Dänemark, aktuell im Vorsitz des EU-Rats, setzt sich erneut für eine bedeutende Änderung der umstrittenen EU-Vorschläge zur Chatkontrolle ein. Die aktuelle Initiative zielt darauf ab die Pflicht zur Durchsuchung privater Nachrichten durch Messenger-Betreiber abzuschaffen. Stattdessen soll eine freiwillige Kontrolle etabliert werden die einige wichtige Einschränkungen aufweist.
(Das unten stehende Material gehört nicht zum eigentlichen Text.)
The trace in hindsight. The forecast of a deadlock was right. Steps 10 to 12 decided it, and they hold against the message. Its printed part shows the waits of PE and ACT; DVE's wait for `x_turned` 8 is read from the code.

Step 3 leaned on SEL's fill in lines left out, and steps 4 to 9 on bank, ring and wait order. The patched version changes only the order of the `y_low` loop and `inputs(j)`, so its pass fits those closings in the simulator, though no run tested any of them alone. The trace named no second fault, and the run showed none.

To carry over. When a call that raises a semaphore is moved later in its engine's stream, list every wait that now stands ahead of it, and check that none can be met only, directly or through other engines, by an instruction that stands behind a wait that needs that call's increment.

Anpassungen am bestehenden Vorschlag
Bei der bisherigen Regelung ist die Überwachung auf Personen beschränkt, bei denen ein hinreichender Verdacht auf Kindesmissbrauch besteht. Diese Einschränkung sollen die neuen Pläne entfernen. Außerdem will man die Nutzung anonymen E-Mail- und Chat-Dienstes für Personen unter 16 Jahren grundsätzlich verbieten. Jugendliche müssten ihren Ausweis vorlegen – um auf solche Dienste zugreifen zu dürfen.
Positiver Schritt trotz noch unvollständiger Planung
Der Entwurf ist ein Fortschritt, allerdings seine Ausgestaltung ist noch unbefriedigend. Am Donnerstag wurde ein Diskussionspapier an die EU-Länder versandt um Meinungen einzuholen. Patrick Breyer von der Piratenpartei begrüßt die Richtung. Er bezeichnet den Vorschlag als einen Triumph der digitalen Freiheitsbewegung. Für ihn schützt die vorgeschlagene Regelung Verschlüsselung und ebenfalls die Sicherheit auf Smartphones.
Grundlegende Probleme bleiben ungelöst
Allerdings bestehen erhebliche Bedenken. Laut EU-Kommission sind etwa 75 Prozent der jährlich gemeldeten Chats, Fotos und Videos nicht strafrechtlich relevant. Diese wahllose Überwachung betrifft unverschlüsselte private Nachrichten aller Nutzer. Experten wie Michelerin Ninon Colneric warnten bereits vor dem Verstoß gegen Grundrechte. Die britische Datenschutzbehörde kritisiert ähnlich wie die ungezielte Massenüberwachung die bei Anbieter wie Meta, Microsoft oder Google erfolgt.
Alternativer Ansatz des Europäischen Parlaments
Im Gegensatz dazu schlägt das Europäische Parlament vor, Überwachungsmaßnahmen nur auf Verdächtige im Zusammenhang mit Kindesmissbrauch zu begrenzen. Dabei sollen Richter die Überwachung anordnen. Der dänische Vorschlag verzichtet bislang auf eine derartige Beschränkung.
Eingriffe in das Leben junger Nutzer
Nach dem vorgeschlagenen Artikel 6 könnten Nutzer bis 16 Jahre künftig keine bekannten Apps weiterhin installieren. Zu den Betroffenen zählen Messenger wie WhatsApp, Snapchat, Telegram sowie Social-Media-Plattformen wie Instagram, TikTok oder Facebook. Auch Spiele wie FIFA, Minecraft, GTA, Roblox und Dating-Apps wären betroffen. Für Jugendliche wäre es leicht diese Altersgrenze zu umgehen, sodass sie ihre Freiheit eingeschränkt sehen.
Verbot anonymer Kommunikation
Ein weiterer Punkt ist das vorgeschlagene Verbot anonymen Chattens und E-Mail-Schreibens. Nutzer müssten künftig einen Ausweis oder ihr Gesicht vorzeigen um ihre Identität zu beweisen. Dies gefährdet den Schutz sensibler Kommunikation, etwa bei sexuellen Themen, Whistleblower-Quellen oder politischer Aktivität.
Kommentare
: Eine notwendige Überarbeitung erforderlich
Insgesamt gilt der dänische Vorschlag im Vergleich zu früheren Entwürfen als Fortschritt. Dennoch bestehen noch erhebliche Mängel. Die geplanten Änderungen könnten für Hardliner in der EU zu weit gehen, während die EU-Kommission weiterhin einen hohen Überwachungsbedarf verfolgt und nur ungern eine ausgewogene Lösung akzeptiert. Im Ergebnis könnten Messenger-Anbieter wie Signal in Europa ihre Dienste tatsächlich aufgeben, wenn keine Kompromisse gefunden werden.